No, this isn’t about The Holocaust (capital H) but about something more gradual, systemic, and pernicious.
Georgia is about to execute Troy Davis. He was convicted of killing a cop. There are irregularities in the case, namely a majority of “witnesses” have since recanted their testimony. The rest of the evidence is circumstantial at best, but the state of Georgia is going to kill him anyway. He was tried, found guilty, sentenced, and his last appeal was denied.
I have a simple, unsentimental reason for opposing the death penalty. You can’t take it back.
Here is a list of the people exonerated from Death Row since 1973. From the late 80s on, DNA has become an important factor, but it is a relatively minor one. Chief factors include witness recantation, capture of the “real” perpetrator, or review of the trial and findings that the State had done a shabby job.

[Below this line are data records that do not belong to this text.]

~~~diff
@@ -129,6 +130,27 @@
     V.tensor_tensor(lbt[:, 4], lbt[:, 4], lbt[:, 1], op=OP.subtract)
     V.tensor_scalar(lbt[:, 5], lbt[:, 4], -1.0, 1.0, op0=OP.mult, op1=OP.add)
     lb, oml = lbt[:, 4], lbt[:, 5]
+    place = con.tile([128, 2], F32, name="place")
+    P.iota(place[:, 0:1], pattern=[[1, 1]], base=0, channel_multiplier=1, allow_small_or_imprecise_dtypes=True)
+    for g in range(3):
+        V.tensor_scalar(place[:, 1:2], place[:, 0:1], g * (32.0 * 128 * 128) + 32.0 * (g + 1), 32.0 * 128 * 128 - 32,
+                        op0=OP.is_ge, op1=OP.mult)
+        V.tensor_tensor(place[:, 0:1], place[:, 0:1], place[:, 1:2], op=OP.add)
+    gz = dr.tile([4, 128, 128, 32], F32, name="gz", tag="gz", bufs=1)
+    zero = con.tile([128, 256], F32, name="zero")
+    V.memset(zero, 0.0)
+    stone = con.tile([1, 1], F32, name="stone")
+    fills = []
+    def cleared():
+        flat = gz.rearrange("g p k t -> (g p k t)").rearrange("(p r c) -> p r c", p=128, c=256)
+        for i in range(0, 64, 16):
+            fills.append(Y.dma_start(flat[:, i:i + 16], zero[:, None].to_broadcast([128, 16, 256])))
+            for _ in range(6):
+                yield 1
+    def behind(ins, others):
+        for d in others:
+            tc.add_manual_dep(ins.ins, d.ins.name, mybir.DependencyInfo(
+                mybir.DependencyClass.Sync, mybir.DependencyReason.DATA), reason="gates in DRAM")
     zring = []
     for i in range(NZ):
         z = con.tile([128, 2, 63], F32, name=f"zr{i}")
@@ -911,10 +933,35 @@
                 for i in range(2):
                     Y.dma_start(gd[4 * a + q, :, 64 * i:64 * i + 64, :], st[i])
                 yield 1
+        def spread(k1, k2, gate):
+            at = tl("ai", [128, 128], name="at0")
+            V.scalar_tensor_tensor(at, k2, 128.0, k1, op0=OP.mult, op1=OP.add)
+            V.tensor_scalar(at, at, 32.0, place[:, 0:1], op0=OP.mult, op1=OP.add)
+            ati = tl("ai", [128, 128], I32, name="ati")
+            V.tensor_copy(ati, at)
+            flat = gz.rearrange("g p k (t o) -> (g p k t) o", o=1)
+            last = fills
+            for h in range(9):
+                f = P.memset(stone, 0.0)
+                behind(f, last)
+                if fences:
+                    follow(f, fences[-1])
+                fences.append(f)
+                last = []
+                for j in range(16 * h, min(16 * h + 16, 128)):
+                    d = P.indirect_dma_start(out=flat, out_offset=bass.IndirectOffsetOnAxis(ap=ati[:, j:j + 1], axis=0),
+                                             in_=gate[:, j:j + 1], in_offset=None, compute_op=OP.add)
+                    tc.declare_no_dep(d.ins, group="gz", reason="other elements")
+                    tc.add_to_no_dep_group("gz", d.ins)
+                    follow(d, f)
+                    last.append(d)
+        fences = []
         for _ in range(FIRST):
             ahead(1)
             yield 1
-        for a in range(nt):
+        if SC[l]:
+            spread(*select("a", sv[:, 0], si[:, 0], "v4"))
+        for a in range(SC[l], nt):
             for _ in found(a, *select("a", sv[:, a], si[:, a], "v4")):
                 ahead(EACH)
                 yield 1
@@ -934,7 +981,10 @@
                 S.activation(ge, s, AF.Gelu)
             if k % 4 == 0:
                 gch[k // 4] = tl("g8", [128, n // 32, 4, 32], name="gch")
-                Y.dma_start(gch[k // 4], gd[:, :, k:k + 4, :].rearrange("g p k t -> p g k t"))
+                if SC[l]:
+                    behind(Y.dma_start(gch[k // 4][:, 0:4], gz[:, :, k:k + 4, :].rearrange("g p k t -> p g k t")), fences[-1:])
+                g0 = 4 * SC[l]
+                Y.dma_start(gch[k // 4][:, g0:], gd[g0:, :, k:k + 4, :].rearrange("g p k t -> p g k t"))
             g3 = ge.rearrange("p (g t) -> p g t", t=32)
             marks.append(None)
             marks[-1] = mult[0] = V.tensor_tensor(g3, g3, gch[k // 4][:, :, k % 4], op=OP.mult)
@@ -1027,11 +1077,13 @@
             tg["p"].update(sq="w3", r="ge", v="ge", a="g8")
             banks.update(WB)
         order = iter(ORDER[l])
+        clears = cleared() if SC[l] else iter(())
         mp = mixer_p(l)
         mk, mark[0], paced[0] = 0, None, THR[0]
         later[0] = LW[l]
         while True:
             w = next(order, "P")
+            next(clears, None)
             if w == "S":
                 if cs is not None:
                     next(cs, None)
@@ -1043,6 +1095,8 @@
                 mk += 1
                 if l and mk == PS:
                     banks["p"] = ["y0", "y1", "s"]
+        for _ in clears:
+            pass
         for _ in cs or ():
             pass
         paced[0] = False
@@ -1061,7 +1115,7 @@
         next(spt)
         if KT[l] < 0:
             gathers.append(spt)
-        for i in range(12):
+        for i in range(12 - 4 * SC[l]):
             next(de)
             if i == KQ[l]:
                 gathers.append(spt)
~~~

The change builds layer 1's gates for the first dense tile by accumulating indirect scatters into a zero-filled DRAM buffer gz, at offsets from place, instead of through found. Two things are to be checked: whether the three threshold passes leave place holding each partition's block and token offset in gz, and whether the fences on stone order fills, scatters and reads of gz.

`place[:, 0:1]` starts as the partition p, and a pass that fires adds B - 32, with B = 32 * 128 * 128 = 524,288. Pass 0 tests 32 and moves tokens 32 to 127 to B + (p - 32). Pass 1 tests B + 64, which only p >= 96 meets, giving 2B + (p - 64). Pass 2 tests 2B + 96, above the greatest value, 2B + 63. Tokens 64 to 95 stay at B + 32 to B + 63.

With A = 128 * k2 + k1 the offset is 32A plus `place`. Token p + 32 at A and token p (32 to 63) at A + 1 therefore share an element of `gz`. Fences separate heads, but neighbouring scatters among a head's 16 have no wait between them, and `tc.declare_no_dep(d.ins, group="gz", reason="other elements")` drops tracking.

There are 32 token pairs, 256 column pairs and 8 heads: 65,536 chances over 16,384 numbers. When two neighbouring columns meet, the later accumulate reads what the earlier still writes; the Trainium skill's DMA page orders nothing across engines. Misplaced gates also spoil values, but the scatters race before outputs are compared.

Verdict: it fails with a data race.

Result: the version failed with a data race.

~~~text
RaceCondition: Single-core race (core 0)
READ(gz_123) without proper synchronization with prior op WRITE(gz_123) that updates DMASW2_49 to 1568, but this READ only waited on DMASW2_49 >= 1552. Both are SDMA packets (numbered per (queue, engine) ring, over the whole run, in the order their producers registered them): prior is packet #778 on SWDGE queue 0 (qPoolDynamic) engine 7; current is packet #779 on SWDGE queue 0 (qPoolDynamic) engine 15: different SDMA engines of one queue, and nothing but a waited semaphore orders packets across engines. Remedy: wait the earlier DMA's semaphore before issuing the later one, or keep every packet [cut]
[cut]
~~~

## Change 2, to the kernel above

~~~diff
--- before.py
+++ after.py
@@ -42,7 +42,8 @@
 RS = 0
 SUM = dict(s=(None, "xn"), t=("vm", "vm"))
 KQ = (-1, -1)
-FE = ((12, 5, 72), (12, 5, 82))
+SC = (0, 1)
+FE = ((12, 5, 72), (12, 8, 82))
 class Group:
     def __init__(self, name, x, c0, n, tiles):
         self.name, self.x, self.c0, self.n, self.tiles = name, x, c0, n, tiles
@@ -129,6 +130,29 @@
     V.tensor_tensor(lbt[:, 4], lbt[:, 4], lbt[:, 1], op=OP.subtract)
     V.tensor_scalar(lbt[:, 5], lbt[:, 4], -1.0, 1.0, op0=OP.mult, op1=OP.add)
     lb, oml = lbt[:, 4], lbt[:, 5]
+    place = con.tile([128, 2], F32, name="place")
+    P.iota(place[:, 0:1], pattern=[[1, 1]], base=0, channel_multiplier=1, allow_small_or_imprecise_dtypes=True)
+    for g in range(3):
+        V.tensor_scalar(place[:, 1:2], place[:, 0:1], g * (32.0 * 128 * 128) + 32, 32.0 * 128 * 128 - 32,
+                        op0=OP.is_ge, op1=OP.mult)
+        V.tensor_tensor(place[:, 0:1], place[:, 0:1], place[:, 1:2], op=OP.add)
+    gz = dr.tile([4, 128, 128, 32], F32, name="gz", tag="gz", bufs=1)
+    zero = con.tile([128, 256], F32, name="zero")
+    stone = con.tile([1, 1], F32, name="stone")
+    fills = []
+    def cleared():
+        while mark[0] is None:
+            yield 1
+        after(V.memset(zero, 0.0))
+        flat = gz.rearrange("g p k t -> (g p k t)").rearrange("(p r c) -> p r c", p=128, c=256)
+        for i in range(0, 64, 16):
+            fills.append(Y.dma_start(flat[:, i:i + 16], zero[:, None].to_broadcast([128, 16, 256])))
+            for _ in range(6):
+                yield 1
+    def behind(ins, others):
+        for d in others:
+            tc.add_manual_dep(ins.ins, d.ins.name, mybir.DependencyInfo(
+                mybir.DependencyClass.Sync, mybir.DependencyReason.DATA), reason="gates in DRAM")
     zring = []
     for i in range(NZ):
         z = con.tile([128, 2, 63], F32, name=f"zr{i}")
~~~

I do not have a problem with the idea that some people may deserve to die. Life, in and of itself, is not sacred to me. It simply is. And we make choices, some of them bad, and decisions get made that have consequences, and people should be held accountable for their actions.
If I walk into my home and find someone there, uninvited, who is raping my wife, has killed my dog, and will likely kill my wife when he’s finished, and I can do so, I will kill him. I have no moral qualms about that, nor any question about my right to do so. (Yes, I will probably have to go to counseling afterward, because the taking of a life under any circumstances is a Big Deal.)
But if I come home and find my dog and wife dead already and a month later someone is arrested for it, tried, and convicted of the crime, I do not want him to receive the death penalty. Maybe that sounds perverse, but it comes down to two simple caveats: the State tries and convicts innocent people all the time and I do not have 100% confidence that they can do better and if I can’t be 100% sure, I don’t want someone being sure on my behalf, not in something as final as this.
But secondly, I don’t want the State to wield that power. Certainly it can be argued that certain crimes are so bad that only death may be proper, but laws change and the crimes under which death is dealt can be determined by politics as much as by justice. I want the State barred from applying that penalty in all cases because I do not trust that only those crimes with which I may have sympathy will receive it.
In short, basically, if I catch the son-of-a-bitch doing the crime and put him down, that’s fine. After the fact, I will settle for incarceration because I do not want the State to have the power of life and death, especially since they do not use it fairly, nor is the system sufficient to guarantee they kill only the criminal. Obviously they do not.
By the same token, I do not have the right to go on my own hunt for someone with the view to exact vengeance. If the State can’t get it right, how can I? If I miss the chance by not being there when it is done, I can’t recover it and acting on my own is as bad as the State screwing up.
There are countries where the death penalty is used for adultery or blasphemy. No, we don’t do that here. But we do have it for treason, and that, it seems to me, is rife for misapplication. Society changes, politics is fickle. We don’t kill people for having sex out of wedlock or cursing or suggesting certain ideas aren’t true. Today. I’d rather we begin to accept as a principle that the death penalty is never appropriate and find some other way to deal with our urge for vengeance—because that’s all it really is. We’ve killed a lot of innocent people with it because we were angry. Not just. Angry.
And you can’t take it back if you find out you had the wrong guy.